Is deviatoric strain associated with thermal effects?

Question

Does temperature have any effects on deviatoric strain for a linearly elastic isotropic material?

Answer 1

We can write constitutive equation for linear elastic isotropic material as :

$$ \epsilon_{ij} = \frac{1}{E}\big [ (1 + \nu) \sigma_{ij} - \nu \delta_{ij} \sigma_{kk} \big ] + \alpha \Delta T \delta_{ij}$$ [ nomenclature: $\epsilon$ is strain, $E$ is elastic modulus, $\nu$ is Poisson's ratio, $\alpha$ is thermal conductivity, $T$ is temperature]

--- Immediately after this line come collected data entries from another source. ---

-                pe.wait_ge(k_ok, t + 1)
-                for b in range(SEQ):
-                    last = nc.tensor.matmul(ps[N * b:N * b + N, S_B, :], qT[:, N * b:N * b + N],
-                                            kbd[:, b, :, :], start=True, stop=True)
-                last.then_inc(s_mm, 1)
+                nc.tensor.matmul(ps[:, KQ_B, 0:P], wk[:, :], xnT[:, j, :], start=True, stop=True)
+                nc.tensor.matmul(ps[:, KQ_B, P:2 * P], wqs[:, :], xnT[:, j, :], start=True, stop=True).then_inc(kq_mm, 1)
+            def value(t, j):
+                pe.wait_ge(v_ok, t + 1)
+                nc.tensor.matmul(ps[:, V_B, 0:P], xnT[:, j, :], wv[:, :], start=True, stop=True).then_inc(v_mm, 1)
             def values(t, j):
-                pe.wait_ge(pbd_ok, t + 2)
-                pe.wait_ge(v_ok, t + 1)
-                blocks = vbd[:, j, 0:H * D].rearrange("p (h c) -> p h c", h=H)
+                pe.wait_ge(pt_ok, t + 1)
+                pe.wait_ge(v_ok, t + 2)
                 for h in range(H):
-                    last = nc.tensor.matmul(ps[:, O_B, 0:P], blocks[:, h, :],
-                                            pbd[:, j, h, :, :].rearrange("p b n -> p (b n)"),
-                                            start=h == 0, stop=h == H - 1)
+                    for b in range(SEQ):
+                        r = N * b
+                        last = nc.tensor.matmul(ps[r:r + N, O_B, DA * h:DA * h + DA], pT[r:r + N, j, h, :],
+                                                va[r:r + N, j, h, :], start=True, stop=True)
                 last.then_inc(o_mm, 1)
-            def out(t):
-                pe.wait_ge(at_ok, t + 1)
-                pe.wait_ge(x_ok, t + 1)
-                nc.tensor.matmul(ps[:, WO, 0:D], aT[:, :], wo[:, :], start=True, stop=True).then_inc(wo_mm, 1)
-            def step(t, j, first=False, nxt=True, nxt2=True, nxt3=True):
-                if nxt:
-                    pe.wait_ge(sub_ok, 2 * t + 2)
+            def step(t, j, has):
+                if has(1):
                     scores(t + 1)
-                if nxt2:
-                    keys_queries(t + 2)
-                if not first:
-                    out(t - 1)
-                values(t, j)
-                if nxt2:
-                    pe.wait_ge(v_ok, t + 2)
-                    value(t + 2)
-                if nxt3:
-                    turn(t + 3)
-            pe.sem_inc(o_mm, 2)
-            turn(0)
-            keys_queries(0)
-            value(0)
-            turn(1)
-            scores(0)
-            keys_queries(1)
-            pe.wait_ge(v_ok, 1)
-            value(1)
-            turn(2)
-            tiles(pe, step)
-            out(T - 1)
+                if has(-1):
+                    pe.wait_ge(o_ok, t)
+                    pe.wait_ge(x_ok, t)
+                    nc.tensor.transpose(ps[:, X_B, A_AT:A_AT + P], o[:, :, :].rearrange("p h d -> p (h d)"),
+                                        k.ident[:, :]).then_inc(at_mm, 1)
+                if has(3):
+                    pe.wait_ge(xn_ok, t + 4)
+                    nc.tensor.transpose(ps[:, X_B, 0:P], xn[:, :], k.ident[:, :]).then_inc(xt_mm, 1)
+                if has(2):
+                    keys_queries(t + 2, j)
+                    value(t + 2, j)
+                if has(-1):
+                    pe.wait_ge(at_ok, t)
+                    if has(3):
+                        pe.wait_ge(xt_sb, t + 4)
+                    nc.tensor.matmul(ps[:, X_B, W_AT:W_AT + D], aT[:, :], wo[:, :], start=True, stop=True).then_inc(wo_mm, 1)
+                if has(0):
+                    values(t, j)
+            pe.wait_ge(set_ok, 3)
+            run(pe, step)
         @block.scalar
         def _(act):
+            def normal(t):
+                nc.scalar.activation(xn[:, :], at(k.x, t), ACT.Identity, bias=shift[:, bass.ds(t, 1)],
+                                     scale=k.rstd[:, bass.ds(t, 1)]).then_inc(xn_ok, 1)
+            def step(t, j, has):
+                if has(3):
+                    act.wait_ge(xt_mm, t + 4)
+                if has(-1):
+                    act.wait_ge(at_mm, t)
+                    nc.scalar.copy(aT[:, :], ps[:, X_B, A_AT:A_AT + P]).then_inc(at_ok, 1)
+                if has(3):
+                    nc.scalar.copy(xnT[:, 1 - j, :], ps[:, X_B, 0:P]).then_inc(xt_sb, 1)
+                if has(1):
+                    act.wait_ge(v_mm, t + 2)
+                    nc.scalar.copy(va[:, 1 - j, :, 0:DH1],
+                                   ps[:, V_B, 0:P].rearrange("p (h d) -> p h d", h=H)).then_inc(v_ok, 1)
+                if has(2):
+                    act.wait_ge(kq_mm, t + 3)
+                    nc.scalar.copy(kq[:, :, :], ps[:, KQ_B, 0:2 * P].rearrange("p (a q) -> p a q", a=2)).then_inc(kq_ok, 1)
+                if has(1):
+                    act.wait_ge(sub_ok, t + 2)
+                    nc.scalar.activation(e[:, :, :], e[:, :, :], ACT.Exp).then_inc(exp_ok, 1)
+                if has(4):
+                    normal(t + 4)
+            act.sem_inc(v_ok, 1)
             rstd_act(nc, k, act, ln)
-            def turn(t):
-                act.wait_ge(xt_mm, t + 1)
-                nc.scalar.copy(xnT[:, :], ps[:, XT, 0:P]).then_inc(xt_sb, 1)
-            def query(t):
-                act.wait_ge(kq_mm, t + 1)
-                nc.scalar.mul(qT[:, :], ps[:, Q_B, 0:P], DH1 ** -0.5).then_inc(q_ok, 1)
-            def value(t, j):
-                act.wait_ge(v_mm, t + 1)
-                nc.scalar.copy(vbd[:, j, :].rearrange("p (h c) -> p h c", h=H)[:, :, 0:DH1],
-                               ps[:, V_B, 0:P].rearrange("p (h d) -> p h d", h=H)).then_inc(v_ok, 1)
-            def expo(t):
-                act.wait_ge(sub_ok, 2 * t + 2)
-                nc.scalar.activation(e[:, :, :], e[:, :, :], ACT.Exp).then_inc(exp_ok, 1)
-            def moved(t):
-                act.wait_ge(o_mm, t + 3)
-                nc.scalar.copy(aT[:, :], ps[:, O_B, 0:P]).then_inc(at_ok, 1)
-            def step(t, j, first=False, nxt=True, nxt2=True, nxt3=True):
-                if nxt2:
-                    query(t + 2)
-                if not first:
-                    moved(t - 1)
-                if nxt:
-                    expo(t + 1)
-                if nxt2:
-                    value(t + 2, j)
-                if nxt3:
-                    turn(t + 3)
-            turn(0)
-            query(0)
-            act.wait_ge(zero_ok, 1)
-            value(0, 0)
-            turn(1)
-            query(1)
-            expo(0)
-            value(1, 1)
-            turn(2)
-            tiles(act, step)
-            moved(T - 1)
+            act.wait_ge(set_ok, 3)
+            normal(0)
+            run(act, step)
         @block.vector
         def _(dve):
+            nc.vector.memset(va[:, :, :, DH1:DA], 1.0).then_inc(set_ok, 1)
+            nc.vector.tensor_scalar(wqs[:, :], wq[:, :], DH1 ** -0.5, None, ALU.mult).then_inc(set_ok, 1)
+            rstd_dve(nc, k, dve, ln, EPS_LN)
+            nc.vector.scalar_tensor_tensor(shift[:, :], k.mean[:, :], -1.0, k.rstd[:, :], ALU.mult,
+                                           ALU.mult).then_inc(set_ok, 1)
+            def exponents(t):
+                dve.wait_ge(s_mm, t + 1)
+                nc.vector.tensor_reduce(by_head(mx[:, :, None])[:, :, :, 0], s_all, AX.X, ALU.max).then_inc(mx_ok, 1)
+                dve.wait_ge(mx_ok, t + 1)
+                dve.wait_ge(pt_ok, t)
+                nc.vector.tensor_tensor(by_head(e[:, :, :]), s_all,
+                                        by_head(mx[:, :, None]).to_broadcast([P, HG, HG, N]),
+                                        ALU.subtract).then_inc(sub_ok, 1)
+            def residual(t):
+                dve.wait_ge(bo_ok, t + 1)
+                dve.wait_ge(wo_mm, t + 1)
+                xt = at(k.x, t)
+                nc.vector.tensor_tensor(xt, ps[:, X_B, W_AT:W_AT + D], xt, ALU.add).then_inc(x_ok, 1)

Multiplying above equation by $\delta_{ij}$

$$\epsilon_{kk} = \frac{1}{E} (1 -2 \nu) \sigma_{kk} + \alpha \Delta T \delta_{kk} $$

Multiplying above equation by $\frac{1}{3} \delta_{ij}$

$$\frac{1}{3}\delta_{ij}\epsilon_{kk} = \frac{1}{3E} (1 -2 \nu) \sigma_{kk}\delta_{ij} + \frac{1}{3}\alpha \Delta T\delta_{ij}\delta_{kk} $$

Subtracting third equation from the first one,

$$ \epsilon_{ij} -\frac{1}{3}\delta_{ij}\epsilon_{kk} = \frac{1+\nu}{E}\big [ \sigma_{ij} - \frac{1}{3} \delta_{ij}\sigma_{kk} \big ] $$ This cancels the temperature terms. $$\therefore \epsilon_{dev} = \frac{1+\nu}{E} \sigma_{dev}$$ [$<>_{dev}$ isdeviatoric part. ] So, there is no temperature dependence.